**Data supplied**
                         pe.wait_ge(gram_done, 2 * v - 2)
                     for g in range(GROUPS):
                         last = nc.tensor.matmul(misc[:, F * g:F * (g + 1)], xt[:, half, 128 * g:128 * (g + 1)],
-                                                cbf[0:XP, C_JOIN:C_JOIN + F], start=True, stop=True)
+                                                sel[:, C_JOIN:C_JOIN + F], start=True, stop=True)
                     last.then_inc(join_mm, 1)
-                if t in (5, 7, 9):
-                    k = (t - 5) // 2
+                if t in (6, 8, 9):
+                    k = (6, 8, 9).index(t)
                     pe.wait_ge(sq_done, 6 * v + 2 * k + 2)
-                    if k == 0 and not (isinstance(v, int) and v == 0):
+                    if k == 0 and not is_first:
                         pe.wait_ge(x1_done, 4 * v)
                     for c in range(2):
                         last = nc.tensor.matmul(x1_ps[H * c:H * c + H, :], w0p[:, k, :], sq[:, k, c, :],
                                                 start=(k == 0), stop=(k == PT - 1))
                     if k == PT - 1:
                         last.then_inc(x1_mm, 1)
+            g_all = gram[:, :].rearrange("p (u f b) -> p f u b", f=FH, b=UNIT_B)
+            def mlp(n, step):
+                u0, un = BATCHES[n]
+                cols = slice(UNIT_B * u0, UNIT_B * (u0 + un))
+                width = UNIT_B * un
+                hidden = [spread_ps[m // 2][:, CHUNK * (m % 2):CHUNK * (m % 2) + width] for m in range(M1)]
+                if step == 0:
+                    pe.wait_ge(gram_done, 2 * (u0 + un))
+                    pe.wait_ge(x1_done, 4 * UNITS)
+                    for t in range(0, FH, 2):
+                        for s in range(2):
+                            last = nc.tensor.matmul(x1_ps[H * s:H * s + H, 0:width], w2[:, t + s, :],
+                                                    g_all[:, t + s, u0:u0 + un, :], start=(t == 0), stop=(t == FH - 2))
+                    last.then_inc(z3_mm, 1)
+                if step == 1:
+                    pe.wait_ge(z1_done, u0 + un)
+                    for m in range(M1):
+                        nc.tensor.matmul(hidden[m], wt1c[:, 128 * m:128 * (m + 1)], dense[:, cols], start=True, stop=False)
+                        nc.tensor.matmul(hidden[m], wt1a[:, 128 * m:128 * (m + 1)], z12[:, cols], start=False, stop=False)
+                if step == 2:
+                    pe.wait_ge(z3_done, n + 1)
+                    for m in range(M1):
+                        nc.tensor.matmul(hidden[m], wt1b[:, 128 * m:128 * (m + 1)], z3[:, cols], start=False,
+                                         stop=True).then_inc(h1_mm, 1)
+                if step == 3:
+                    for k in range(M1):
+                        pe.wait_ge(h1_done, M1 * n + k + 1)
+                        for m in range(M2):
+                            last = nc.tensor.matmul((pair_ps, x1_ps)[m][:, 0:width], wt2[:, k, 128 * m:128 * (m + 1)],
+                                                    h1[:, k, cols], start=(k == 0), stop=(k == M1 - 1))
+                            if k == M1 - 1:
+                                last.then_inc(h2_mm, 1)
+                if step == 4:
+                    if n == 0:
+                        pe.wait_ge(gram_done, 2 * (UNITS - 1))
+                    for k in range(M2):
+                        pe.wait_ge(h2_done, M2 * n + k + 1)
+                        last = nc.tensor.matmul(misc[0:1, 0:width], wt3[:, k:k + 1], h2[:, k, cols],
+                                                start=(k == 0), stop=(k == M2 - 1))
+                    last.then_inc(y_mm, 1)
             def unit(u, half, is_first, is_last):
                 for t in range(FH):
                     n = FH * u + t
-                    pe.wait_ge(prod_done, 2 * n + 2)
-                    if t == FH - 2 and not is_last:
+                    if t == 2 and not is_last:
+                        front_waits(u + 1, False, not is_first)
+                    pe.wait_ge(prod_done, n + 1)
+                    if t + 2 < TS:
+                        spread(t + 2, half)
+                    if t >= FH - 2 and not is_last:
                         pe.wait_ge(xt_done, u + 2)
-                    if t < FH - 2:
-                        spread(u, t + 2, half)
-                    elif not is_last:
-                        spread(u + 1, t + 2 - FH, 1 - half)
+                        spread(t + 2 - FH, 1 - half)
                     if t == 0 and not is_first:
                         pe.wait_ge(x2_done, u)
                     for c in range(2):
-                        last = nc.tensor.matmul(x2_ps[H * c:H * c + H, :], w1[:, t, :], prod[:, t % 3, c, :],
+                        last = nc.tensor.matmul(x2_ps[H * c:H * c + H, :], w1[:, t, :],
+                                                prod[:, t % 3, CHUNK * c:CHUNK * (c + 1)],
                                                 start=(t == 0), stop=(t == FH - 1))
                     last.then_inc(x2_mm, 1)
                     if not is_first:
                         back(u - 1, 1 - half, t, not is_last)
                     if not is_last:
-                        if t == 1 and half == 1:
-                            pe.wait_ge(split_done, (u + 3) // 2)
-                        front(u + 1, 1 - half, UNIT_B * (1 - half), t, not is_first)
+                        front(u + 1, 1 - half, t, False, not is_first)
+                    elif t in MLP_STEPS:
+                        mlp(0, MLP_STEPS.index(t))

**What you have to do**
When you reach the line that contains "last = nc.tensor.matmul(misc[:, F", stop; output it and every line before it from the start of the data, exactly as written.

**Answer to this problem**
                         pe.wait_ge(gram_done, 2 * v - 2)
                     for g in range(GROUPS):
                         last = nc.tensor.matmul(misc[:, F * g:F * (g + 1)], xt[:, half, 128 * g:128 * (g + 1)],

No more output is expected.